The two hundred years of the Second Palace Period witnessed considerable destruction and rebuilding at a number of sites. The eruption of Thera in 1628 BC left its mark on sites in eastern Crete but otherwise appears to have had little long-term impact. More significantly, a little over a century later many Cretan settlements were widely devastated, possibly as a result of invasion from the Greek mainland.

MYCENAEAN GREECE

Mainland Greece did not share in the prosperity of Crete and the Aegean islands until after c. 1700 BC, when rich burials, especially in the “shaft-graves” at Mycenae and in tholos tombs, point to the emergence of a powerful warlike elite. After 1500 BC mainlanders, called Mycenaeans, appear to have been in control of Knossos, where the palace functioned for another century. It was only after then that palaces started to appear on the mainland. While they owed something to Minoan models, and, like them, acted as centres for agricultural storage and redistribution, they were fortified and less luxurious. The Mycenaeans spoke a form of Greek, and wrote in a syllabic script, Linear B, adapted from the still-undeciphered script in use in Crete, Linear A. Documents inscribed on clay tablets reveal a strongly hierarchical society, with the ruler (wanax) at the top, lesser lords below and the mass of the people at the bottom.

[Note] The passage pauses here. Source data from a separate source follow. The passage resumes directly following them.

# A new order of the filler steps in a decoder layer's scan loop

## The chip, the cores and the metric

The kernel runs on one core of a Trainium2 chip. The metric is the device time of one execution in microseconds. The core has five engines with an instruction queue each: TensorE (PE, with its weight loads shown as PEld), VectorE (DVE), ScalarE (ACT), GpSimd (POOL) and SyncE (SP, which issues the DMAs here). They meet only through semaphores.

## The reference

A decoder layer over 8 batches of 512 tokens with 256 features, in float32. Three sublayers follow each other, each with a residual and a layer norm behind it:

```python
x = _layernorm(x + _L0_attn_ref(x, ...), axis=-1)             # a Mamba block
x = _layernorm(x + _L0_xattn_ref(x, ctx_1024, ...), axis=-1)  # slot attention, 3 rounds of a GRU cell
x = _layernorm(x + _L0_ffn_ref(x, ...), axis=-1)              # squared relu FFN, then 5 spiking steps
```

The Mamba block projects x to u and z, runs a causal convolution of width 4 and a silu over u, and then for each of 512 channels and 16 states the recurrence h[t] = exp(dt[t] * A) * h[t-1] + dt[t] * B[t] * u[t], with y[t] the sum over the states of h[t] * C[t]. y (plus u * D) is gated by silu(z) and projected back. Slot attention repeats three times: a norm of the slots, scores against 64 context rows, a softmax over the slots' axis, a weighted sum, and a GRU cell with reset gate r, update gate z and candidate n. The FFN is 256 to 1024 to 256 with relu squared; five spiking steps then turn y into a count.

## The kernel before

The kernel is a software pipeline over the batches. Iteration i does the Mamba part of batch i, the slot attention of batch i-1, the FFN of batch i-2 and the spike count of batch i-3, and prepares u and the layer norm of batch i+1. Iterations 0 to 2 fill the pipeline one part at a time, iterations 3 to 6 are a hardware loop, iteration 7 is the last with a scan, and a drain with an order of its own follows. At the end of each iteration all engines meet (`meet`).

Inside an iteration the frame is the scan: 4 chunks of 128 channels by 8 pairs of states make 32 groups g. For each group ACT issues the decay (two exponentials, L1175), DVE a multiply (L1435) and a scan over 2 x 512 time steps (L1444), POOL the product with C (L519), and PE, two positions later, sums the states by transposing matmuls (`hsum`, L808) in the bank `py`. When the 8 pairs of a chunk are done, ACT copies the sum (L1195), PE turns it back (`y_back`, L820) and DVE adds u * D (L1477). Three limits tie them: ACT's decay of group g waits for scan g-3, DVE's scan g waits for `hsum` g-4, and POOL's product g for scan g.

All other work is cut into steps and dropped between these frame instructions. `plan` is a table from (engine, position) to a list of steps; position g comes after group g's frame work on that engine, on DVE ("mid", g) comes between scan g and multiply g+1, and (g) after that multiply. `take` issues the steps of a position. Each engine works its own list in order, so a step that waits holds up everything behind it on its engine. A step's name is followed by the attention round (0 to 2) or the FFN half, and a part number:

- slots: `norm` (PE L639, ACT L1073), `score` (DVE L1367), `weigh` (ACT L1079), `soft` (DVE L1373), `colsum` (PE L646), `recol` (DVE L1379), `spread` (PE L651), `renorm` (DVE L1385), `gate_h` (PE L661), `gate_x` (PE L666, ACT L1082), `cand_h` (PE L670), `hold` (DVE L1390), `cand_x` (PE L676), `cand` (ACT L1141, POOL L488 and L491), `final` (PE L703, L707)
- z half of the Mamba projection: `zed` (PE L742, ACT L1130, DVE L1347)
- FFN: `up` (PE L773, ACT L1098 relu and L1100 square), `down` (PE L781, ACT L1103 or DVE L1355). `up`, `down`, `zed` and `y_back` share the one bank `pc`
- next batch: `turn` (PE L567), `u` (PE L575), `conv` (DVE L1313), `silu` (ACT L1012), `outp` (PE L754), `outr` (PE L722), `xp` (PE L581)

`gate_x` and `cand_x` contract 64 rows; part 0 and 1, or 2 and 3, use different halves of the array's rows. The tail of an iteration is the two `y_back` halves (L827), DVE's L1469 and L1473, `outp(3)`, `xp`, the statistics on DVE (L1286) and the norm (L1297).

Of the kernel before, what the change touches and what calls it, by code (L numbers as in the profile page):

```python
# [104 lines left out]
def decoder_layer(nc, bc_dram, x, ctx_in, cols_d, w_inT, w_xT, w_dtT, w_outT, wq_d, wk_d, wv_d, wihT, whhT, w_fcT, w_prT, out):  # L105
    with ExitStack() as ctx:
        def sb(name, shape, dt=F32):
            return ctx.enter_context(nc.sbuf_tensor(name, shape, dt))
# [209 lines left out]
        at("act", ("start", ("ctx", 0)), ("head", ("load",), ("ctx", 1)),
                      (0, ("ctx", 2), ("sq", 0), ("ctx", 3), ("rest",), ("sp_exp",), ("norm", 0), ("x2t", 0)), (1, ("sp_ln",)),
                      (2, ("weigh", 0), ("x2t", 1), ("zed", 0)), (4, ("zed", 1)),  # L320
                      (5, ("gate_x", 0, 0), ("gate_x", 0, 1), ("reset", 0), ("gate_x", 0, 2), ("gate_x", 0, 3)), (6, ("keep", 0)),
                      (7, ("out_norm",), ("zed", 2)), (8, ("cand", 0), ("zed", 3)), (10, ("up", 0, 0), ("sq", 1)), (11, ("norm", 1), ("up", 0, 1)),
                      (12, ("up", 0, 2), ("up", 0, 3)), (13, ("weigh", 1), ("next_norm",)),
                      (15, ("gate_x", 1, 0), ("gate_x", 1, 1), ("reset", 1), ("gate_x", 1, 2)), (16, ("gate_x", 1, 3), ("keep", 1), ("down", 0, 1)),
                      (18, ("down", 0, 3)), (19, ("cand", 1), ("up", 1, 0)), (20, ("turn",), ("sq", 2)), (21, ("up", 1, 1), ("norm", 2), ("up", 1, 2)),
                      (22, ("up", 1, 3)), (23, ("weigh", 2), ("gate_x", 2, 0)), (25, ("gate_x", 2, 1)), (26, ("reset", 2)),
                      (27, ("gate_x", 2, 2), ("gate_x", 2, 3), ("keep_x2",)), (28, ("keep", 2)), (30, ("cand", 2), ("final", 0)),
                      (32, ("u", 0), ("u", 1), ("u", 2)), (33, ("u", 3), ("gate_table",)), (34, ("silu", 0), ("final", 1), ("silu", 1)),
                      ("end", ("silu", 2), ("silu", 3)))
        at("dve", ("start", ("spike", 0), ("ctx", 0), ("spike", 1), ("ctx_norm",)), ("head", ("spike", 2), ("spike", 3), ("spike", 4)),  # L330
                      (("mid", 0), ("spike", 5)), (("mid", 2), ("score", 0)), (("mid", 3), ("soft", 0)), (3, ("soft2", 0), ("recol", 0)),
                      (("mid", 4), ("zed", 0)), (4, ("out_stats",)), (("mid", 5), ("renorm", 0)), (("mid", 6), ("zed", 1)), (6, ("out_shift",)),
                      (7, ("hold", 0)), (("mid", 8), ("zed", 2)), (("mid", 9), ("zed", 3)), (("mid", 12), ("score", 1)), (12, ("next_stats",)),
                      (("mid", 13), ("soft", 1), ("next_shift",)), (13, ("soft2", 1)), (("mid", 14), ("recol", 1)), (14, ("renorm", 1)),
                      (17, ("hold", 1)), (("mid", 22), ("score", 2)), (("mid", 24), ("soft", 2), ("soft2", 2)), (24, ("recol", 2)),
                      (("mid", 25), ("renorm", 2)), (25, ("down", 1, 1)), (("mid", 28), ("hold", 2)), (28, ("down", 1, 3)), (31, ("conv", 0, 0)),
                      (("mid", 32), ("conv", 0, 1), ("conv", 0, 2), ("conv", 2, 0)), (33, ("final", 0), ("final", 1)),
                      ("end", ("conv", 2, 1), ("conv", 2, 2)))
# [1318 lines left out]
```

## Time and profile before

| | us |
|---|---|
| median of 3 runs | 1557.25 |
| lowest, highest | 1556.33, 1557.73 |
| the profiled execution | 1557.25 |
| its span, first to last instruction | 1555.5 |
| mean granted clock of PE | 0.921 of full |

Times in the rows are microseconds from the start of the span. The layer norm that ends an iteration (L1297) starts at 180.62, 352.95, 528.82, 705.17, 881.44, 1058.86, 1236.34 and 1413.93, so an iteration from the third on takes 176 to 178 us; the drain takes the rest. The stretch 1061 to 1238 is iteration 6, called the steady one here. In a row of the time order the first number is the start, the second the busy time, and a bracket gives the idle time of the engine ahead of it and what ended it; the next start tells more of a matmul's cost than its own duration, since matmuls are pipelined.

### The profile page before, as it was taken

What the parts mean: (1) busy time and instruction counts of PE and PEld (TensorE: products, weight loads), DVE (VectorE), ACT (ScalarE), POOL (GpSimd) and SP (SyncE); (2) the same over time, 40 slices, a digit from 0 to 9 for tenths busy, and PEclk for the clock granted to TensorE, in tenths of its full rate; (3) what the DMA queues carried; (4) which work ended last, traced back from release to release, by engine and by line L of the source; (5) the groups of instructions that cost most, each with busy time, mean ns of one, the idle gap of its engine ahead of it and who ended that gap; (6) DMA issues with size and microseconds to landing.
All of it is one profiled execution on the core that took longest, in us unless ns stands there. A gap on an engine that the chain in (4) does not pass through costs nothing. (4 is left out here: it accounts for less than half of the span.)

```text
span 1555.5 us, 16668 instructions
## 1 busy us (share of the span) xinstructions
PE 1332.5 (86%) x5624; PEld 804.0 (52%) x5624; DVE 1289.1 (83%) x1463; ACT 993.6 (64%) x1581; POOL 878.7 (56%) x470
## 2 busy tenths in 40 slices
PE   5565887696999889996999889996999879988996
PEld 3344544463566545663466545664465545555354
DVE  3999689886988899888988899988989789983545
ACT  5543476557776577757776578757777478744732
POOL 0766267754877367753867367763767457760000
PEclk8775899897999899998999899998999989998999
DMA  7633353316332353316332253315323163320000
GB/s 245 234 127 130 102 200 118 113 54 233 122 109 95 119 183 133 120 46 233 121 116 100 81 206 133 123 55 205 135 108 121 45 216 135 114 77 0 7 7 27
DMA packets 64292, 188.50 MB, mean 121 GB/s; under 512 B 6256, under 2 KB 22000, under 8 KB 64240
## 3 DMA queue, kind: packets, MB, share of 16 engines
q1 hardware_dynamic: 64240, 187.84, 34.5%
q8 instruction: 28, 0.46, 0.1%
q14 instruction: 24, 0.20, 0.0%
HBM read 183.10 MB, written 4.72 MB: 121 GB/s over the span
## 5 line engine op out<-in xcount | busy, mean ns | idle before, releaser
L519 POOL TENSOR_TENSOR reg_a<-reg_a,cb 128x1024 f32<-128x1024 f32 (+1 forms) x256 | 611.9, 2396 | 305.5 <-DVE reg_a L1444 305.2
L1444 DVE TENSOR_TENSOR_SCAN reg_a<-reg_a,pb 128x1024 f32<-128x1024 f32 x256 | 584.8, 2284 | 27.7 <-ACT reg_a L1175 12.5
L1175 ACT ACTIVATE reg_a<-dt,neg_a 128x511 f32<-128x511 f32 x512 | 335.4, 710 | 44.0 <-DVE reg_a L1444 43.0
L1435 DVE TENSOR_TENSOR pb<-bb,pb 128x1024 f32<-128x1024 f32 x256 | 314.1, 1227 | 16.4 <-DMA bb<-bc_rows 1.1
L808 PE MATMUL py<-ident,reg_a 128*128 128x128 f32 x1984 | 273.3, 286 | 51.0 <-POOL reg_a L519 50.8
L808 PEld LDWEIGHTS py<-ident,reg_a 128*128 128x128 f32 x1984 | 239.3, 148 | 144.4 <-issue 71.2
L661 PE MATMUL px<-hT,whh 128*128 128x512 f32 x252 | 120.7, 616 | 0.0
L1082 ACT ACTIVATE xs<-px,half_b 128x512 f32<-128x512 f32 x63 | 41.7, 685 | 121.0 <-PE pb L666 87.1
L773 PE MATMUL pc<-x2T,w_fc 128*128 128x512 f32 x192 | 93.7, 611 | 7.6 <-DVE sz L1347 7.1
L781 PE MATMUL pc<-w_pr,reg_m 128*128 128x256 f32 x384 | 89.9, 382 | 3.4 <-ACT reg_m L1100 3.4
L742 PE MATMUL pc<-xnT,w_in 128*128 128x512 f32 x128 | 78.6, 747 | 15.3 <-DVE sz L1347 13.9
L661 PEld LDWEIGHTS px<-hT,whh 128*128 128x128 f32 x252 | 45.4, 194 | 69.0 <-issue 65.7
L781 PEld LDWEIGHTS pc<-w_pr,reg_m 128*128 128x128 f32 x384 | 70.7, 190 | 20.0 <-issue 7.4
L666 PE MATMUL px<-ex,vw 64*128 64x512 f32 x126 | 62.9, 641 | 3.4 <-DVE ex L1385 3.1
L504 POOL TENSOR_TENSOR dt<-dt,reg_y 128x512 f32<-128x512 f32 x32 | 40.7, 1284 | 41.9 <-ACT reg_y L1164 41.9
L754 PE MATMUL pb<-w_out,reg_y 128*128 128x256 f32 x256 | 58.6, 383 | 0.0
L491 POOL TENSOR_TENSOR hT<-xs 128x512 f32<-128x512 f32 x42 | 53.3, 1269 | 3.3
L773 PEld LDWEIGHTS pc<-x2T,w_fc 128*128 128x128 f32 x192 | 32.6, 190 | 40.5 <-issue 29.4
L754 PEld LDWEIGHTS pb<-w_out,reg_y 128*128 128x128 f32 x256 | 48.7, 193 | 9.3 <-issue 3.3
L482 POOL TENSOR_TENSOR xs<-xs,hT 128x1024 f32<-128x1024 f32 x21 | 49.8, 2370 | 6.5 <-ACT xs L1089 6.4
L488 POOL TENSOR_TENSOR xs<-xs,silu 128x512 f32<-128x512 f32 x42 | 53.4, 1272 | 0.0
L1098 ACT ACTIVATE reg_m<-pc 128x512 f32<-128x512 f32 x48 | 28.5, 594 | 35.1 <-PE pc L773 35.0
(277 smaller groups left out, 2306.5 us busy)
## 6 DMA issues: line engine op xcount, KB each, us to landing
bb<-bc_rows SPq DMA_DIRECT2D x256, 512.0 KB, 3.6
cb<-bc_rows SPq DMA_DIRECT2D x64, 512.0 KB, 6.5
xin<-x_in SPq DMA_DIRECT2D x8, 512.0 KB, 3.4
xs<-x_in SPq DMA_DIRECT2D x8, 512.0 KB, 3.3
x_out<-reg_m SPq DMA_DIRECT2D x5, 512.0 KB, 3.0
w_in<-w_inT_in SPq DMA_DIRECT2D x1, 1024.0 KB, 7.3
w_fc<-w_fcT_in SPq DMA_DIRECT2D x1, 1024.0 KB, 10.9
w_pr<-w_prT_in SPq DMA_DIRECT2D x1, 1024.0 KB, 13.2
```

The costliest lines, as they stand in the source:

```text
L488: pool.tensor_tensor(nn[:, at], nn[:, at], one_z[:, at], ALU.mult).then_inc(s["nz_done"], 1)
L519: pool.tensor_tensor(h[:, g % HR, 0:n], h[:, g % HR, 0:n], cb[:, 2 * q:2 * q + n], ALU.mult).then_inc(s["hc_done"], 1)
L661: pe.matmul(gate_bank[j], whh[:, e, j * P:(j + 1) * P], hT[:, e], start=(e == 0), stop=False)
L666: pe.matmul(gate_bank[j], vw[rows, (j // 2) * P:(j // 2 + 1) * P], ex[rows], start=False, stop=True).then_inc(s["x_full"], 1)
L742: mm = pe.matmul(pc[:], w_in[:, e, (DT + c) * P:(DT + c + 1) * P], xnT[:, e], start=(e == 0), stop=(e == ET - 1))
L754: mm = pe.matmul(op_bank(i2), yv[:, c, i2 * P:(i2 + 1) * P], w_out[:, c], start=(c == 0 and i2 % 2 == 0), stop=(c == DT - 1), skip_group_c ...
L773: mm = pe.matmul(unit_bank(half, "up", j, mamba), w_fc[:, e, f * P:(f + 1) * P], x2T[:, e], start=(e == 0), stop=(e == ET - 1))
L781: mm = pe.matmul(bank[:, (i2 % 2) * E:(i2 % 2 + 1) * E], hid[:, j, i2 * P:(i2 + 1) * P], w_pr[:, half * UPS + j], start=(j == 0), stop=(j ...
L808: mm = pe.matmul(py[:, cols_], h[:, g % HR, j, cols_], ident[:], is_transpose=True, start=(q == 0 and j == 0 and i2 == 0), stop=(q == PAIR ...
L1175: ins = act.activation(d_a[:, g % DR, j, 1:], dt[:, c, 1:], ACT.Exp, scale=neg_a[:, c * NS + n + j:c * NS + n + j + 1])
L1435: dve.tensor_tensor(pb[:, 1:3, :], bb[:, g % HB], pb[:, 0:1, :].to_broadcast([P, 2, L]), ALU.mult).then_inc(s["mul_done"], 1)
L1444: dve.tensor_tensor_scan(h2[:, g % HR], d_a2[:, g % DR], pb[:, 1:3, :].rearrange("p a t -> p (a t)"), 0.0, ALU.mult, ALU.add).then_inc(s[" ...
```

Soon after 1200 BC, more or less simultaneously, the palaces on the mainland were destroyed. In the centuries following there is no trace of Linear B writing, nor of the figurative decoration that characterizes Mycenaean art. When written Greek appears again in the 8th century, it uses a version of the Phoenician alphabet.

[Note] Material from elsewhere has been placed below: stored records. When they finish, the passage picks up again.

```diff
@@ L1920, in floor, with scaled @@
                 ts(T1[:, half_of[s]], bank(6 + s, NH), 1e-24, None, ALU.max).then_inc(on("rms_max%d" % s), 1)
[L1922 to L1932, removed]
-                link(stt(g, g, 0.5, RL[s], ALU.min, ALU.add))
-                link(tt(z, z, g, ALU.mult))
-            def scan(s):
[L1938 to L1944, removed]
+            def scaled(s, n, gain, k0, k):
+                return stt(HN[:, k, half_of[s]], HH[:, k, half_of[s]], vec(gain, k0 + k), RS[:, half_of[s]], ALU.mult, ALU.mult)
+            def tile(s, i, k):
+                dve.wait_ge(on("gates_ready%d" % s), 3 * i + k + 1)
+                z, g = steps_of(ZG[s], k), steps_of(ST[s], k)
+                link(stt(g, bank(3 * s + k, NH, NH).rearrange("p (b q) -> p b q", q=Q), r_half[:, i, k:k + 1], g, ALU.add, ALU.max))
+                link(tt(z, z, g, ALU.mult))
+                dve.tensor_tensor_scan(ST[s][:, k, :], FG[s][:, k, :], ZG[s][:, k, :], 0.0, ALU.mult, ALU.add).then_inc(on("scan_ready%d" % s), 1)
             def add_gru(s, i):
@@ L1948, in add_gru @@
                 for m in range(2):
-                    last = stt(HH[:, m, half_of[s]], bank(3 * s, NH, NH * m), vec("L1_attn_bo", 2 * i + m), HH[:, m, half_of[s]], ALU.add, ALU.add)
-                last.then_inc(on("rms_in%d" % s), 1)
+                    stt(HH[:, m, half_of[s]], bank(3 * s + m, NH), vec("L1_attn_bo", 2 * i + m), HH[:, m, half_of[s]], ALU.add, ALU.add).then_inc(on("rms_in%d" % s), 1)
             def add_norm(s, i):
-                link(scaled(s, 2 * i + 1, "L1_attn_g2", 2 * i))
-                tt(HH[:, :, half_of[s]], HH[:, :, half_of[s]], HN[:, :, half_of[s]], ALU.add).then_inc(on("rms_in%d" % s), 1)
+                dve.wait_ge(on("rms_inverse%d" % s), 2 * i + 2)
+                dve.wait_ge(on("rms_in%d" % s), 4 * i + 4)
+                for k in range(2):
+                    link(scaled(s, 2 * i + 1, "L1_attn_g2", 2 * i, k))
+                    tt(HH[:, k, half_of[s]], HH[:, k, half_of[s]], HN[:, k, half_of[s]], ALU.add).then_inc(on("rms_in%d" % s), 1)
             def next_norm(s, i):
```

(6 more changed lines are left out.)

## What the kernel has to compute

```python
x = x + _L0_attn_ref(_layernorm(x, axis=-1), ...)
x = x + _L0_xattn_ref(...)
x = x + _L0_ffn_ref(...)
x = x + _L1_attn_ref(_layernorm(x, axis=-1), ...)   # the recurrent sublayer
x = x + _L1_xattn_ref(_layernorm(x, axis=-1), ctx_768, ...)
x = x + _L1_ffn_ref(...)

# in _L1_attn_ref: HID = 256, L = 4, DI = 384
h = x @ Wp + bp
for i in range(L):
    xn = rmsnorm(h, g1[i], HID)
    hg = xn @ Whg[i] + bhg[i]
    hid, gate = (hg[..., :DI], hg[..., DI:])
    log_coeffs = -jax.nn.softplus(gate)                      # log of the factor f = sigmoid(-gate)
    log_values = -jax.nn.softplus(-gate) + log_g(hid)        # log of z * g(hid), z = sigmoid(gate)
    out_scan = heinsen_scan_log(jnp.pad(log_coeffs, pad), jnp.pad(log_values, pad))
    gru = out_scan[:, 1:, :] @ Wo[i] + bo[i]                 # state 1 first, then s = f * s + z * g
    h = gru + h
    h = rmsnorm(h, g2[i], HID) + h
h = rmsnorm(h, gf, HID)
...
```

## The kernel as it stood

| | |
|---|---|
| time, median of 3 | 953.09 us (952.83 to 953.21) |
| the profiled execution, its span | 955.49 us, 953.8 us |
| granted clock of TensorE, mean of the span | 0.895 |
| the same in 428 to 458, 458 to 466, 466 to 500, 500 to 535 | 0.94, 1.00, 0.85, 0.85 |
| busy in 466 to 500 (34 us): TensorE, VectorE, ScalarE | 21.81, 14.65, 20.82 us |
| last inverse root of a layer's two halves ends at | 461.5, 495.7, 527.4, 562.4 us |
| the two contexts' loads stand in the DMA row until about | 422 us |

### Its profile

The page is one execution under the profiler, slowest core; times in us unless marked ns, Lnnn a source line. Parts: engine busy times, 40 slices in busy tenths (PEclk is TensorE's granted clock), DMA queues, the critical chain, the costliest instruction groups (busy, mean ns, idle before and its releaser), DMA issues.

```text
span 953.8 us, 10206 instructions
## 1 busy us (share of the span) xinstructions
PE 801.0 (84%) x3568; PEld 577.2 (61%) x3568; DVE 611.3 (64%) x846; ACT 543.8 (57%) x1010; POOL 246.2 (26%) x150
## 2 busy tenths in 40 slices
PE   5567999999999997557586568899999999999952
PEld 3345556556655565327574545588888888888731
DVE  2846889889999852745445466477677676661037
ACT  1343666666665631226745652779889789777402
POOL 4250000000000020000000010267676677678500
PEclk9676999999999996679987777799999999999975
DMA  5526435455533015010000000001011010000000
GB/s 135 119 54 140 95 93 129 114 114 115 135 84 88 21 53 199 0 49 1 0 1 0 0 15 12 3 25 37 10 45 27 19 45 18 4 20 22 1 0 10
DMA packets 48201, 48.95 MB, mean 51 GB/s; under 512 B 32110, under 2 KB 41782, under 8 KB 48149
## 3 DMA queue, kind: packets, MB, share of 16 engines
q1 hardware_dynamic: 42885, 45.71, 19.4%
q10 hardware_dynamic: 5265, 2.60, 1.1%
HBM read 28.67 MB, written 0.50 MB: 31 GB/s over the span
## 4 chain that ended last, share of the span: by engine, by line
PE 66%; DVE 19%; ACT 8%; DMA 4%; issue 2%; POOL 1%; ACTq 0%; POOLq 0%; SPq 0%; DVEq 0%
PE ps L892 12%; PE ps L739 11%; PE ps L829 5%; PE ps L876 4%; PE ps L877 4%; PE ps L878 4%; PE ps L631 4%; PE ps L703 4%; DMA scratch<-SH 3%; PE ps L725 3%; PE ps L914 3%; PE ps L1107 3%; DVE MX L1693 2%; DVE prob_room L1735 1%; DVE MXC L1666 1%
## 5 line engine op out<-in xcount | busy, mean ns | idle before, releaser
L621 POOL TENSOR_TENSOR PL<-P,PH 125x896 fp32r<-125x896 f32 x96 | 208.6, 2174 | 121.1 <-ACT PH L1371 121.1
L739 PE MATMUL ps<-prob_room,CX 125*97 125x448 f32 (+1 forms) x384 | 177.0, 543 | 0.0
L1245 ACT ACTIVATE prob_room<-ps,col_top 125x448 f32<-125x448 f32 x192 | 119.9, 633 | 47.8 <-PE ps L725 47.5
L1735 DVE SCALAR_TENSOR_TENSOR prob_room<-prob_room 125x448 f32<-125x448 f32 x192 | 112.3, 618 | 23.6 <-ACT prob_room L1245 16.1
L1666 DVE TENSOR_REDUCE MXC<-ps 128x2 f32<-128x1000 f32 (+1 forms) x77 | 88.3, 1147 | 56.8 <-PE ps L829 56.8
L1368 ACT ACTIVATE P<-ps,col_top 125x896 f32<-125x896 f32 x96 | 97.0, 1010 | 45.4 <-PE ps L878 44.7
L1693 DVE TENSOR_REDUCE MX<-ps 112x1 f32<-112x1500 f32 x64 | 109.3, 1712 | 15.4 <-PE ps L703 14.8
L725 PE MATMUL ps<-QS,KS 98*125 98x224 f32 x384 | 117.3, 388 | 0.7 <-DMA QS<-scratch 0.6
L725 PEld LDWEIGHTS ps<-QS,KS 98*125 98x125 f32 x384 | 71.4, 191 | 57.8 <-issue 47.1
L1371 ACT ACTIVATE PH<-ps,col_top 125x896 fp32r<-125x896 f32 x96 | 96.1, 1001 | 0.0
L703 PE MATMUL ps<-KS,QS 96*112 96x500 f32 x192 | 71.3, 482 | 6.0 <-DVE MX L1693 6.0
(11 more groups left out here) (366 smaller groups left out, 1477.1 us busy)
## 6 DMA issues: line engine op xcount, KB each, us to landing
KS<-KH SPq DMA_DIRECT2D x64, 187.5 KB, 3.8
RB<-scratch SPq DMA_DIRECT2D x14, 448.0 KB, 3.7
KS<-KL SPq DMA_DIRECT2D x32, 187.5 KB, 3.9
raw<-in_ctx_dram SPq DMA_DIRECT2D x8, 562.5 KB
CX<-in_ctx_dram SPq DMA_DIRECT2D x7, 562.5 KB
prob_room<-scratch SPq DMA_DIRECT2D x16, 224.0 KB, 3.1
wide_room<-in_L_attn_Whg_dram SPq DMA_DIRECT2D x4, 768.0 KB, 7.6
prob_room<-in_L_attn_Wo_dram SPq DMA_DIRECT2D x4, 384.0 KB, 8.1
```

The absence of firm evidence—mirrored by the lack of firm dates for this period—has led historians to examine myths in the search for historical facts. On this basis it has been suggested that the Mycenaeans fell victim to Dorian invaders from the north, or that a long war against Troy caused revolution in the Greek homeland. Neither finds support from archaeology, and an agreed explanation for the complete social breakdown of Mycenaean society is yet to emerge. One contributing factor may have been major political upheavals further east, cutting off access to the tin needed to make the bronze on which the Mycenaean rulers based their power. Certainly the society which emerged from the “dark age” that followed the collapse was reliant on the more widely available iron.

The massive ruins of the Mycenaean palaces remained visible to the Greeks of later times, and these, together with a tradition of oral poetry that developed over the following centuries, led to the invention of a heroic world, most famously celebrated in the epic poems of Homer, that was very different from Bronze Age reality.